С раковинами на кончиках ресниц
(ветер дует из окна глазницы,
они свёрнуты в улитку, эти птицы)
ты вошёл в свой город, наконец.

В маске, что тебя обстала, вся крича,
водолаз своей же кожи лёгкой,
проходя вдоль сонного ручья,
проколи пузырь лягушечьей соломкой.

Хор сойдёт. Он — водопад с горы.
Семь планет жужжат, как крылья флейты.
Ты белел ольхою без коры
под луной-улиткой, лёгкой, клейкой.

Всё в себя впадаешь день за днём,
человек-кольцо, дельфин и нищий.
Перепонки жгут. Двойной объём
глаза — небом стал, в огнях и чище.

Он тебя, как пушку без колёс,
вознесёт под звёздные короны —
ангел гибкий, водоросль волос,
смерч, проросший в сердце Антигоны.

Всякую слезу отрёт звезда,
и объятье не моллюска свиток —
в раковины внутреннее да
зрения проросшего избыток.

САДЫ ГЕСПЕРИД

Под зонтиком с «Marlboro». В ветре фонтан елозит, как чеховская манишка под пейсой.
Ты привела с собой Единорога. Он лакал
железистую воду. В пустых садах Гесперид, наклонясь над рельсой,
видишь, как выпуклый лоб, словно яблоко в парус, упал.

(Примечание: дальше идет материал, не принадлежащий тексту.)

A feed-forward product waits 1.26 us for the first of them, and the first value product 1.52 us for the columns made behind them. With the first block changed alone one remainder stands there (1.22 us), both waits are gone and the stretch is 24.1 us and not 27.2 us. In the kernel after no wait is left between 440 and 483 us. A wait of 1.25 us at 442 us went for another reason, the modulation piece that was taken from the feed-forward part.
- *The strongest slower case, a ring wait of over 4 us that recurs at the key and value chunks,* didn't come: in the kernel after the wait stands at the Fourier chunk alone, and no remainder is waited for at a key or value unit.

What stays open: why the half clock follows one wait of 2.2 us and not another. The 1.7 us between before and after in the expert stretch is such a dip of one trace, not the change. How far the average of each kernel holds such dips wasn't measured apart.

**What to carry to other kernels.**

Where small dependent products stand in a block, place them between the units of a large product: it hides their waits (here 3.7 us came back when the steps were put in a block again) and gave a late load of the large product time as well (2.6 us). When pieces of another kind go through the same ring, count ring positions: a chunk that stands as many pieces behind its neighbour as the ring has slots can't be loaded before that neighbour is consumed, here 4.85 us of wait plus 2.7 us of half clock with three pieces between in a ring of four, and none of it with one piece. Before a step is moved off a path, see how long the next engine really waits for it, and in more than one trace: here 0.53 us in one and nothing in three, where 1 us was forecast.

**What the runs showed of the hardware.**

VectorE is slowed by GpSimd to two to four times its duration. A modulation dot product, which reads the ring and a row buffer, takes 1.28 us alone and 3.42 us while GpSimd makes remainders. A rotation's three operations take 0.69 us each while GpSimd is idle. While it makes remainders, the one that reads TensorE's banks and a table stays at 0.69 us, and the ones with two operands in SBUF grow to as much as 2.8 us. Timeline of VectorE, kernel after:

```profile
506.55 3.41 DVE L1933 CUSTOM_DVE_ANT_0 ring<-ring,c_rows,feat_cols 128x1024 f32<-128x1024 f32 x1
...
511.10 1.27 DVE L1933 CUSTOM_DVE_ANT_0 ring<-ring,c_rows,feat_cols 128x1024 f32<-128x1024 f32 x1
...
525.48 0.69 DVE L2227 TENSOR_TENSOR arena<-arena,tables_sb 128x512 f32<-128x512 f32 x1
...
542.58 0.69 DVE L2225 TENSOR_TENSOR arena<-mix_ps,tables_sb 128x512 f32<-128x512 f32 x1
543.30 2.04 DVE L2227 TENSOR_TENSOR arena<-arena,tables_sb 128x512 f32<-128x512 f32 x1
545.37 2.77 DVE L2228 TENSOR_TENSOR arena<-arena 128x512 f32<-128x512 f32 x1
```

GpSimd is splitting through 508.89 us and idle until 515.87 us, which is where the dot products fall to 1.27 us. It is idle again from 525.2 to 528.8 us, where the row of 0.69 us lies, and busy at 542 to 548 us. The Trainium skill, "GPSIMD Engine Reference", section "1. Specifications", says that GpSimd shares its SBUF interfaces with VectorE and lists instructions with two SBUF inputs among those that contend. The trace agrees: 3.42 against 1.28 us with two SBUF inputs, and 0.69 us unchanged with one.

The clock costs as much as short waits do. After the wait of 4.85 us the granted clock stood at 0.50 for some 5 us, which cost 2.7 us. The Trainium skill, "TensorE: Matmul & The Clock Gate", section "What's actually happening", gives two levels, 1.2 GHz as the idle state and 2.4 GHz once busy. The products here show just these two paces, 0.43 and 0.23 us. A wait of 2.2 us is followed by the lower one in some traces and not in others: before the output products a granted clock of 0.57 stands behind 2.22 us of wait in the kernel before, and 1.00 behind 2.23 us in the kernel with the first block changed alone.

Ты дразнишь белого зверя. Лунный камень над головой
без мороза сдирает плёнку с губы, как труба оркестра.
Я бреду через сад Гесперид, обозначив собой
вытесняющее бабочек, ос и воздух бессмертия место.

На скулах твоих — золотая пыльца, трамвайная скорость, лев,
сгустившийся из неё, достаёт окарину,
и гуляет у Чистых прудов глиноокий напев,
и гортань разгибает подкову и тянет пружину.

Ты говоришь об имени. Блузка свита, как водоворот.
Ты уходишь по линии внутрь, в себя завиваясь,
иссякая с обеих сторон, как симметрии флот,
или в ванне зеркальной воронкой в воронку вливаясь.

Невозможно вернуться домой. Никогда. Невозможно
совпасть с собой, как Гермес или Вишну.
Невозможно ни разу, но всю жизнь пытайся.
У тебя есть зверь с окариной, радуйся, что живой.

Я вкусил от подковы бессмертия под языком у тебя,
я темнел в янтаре твоих слов и тянулся там вдоль
вкусом верхней губы, пульсом в яблоко вросшего рва
и ушёл в светлоокий кристалл, в океанскую соль.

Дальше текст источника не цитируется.